El modelo de servicios sociales que implantó Quintana sobre el pilar del Consorcio Galego de Igualdade e Benestar ha sido una fuente inagotable de controversia. Más que de la idoneidad de esta figura o de su eficacia a la hora de gestionar políticas públicas, el debate se ha centrado en cuestiones laborales. Primero, fueron los propios sindicatos -el sector de la CIG vinculado a la Administración autonómica y Comisiones Obreras- quienes denunciaron que este organismo se había nutrido de personal nombrado a dedo proviniente del nacionalismo (militantes y concejales del BNG).
La CIG oficial, sindicato mayoritario en el Consorcio, siempre ha tildado esta tesis de patraña intoxicadora urdida por el PP para desprestigiar la gestión del BNG en los servicios sociales. Y siempre ha apelado a que ninguna de las contrataciones del Consorcio había sido impugnada como prueba de la limpieza del proceso. Sin embargo, en las semanas previas a las elecciones autonómicas del pasado 1 de marzo, Vicepresidencia lanzó una convocatoria oficial para consolidar 338 puestos de trabajadores eventuales del Consorcio. El diseño de las pruebas, muy diferente al seguido en la normativa de Función Pública, hizo sospechar a gran parte del mundo sindical -excepto a la CIG oficial - que se trataba de un proceso hecho a medida para colocar a estos empleados. El tiempo de trabajo en el Consorcio y los cursos allí hechos puntuaban de tal manera en la prueba que nadie que no hubiera trabajado allí tendría opción de acceder a la plaza pública.

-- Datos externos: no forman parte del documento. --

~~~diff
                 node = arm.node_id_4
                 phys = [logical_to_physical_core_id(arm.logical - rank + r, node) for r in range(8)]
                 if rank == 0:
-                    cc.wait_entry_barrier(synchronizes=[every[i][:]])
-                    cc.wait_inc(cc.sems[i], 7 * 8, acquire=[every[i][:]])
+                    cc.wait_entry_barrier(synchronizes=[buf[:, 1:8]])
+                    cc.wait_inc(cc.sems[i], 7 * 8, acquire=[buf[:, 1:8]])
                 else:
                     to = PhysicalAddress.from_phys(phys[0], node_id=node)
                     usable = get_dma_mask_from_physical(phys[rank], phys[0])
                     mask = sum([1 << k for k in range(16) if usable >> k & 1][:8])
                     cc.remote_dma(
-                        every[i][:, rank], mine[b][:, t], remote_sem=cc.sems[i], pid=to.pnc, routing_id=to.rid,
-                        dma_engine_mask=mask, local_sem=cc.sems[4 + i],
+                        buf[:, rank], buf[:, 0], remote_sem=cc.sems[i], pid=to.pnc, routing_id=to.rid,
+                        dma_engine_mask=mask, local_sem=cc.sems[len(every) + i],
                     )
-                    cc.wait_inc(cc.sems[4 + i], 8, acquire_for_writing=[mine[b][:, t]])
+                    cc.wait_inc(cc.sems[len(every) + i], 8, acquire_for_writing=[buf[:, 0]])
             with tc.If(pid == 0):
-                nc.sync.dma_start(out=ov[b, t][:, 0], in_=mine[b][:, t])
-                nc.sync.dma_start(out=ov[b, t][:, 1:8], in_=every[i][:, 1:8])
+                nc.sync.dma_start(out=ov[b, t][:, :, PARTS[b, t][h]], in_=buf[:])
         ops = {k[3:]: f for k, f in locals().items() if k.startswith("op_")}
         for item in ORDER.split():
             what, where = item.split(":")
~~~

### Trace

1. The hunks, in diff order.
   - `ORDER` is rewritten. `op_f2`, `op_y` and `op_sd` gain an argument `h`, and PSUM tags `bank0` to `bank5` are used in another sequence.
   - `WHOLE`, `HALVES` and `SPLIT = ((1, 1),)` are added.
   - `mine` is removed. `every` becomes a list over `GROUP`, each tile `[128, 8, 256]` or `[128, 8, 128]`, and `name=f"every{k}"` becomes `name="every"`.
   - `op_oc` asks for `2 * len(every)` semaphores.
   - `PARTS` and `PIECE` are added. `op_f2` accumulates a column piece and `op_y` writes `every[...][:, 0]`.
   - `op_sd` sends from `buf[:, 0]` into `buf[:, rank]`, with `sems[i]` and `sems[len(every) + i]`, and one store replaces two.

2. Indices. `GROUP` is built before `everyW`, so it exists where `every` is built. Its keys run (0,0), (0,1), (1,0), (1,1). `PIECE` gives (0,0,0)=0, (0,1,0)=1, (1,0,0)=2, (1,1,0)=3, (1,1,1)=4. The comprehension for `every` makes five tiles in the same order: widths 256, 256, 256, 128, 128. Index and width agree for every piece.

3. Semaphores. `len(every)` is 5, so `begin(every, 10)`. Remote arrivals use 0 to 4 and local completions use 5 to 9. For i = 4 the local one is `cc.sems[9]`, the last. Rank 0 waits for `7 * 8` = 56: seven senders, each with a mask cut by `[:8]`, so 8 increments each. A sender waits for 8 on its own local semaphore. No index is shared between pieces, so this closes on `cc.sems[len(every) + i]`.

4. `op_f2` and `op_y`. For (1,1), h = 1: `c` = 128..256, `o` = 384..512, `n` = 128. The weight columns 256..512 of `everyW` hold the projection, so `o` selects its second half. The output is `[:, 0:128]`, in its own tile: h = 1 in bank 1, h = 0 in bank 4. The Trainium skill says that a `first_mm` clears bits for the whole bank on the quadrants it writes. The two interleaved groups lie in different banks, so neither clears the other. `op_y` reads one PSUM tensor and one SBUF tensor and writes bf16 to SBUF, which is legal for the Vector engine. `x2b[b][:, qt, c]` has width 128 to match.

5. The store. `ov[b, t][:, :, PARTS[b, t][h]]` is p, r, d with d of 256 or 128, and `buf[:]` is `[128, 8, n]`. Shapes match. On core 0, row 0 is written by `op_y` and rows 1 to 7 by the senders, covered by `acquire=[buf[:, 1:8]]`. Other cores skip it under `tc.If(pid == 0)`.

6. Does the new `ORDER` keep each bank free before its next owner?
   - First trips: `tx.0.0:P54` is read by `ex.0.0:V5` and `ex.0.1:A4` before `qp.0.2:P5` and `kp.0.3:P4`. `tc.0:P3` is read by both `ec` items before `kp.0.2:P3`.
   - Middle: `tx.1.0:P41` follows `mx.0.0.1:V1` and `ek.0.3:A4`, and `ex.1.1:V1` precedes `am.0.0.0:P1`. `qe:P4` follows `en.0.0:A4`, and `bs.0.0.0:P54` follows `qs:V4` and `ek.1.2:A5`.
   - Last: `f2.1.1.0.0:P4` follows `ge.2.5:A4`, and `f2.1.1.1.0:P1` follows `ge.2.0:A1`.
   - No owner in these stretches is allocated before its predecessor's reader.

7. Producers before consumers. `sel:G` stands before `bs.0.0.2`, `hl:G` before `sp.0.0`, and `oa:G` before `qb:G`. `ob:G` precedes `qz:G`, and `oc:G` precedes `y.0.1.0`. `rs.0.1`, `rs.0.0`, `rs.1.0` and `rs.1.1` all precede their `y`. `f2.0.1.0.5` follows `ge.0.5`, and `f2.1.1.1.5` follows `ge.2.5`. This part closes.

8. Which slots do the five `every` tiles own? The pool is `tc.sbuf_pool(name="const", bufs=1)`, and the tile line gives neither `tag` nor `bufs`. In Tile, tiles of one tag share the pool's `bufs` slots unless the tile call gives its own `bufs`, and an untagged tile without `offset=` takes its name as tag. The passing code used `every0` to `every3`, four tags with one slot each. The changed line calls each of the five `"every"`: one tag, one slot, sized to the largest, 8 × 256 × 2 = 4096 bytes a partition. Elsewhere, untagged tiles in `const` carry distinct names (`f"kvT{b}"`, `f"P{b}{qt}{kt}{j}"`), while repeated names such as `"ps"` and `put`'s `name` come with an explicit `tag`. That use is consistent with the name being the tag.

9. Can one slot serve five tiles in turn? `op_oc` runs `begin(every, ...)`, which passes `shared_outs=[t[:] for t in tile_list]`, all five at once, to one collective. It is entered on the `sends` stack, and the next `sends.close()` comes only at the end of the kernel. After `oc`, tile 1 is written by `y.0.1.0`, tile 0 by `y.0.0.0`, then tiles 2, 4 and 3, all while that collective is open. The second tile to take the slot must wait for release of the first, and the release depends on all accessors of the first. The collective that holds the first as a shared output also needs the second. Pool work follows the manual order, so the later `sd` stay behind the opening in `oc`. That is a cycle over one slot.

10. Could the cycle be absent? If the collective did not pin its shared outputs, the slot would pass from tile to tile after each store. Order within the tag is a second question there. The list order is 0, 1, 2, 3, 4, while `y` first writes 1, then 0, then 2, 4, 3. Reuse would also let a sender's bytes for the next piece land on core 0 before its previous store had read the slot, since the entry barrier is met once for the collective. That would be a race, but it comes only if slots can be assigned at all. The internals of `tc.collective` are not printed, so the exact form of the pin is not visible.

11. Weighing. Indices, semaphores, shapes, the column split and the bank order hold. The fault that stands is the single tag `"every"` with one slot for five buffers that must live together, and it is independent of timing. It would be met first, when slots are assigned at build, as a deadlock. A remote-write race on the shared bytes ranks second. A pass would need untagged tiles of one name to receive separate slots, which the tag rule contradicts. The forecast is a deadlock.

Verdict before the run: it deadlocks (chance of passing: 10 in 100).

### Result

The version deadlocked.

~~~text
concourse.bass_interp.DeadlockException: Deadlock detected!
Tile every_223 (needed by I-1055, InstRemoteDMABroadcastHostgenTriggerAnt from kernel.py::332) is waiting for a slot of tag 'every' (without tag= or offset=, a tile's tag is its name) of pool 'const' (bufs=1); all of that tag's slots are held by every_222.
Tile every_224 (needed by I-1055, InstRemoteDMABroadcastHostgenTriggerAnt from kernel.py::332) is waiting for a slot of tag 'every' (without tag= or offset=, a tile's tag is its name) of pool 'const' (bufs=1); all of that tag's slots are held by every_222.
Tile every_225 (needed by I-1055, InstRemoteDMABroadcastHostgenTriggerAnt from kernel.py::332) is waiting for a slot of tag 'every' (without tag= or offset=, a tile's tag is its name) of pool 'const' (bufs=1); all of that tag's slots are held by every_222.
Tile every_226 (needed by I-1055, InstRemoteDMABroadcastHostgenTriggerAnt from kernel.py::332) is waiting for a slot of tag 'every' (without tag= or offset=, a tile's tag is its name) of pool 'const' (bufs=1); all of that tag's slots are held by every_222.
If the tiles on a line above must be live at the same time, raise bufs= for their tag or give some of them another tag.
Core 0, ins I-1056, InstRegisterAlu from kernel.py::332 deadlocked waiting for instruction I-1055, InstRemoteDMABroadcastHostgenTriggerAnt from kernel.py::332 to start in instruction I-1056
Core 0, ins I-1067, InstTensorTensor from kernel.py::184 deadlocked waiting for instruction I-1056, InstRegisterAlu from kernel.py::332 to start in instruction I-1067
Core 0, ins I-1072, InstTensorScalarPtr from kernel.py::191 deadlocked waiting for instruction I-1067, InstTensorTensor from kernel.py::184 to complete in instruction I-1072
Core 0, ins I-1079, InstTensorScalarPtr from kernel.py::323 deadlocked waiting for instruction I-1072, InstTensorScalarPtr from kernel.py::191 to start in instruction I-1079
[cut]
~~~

La Xunta del PP paralizó la convocatoria. Y acaba de emitir un informe -elaborado por la Dirección Xeral da Función Pública - en el que se denuncia que las oposiciones vulneran la legislación porque sus bases conculcan derechos fundamentales, como los de igualdad, mérito y capacidad, recogidos en la Constitución. El departamento que lidera Beatriz Mato espera ahora un informe del Consello Consultivo para convocar unas nuevas oposiciones similares a las que se hacen en la Xunta.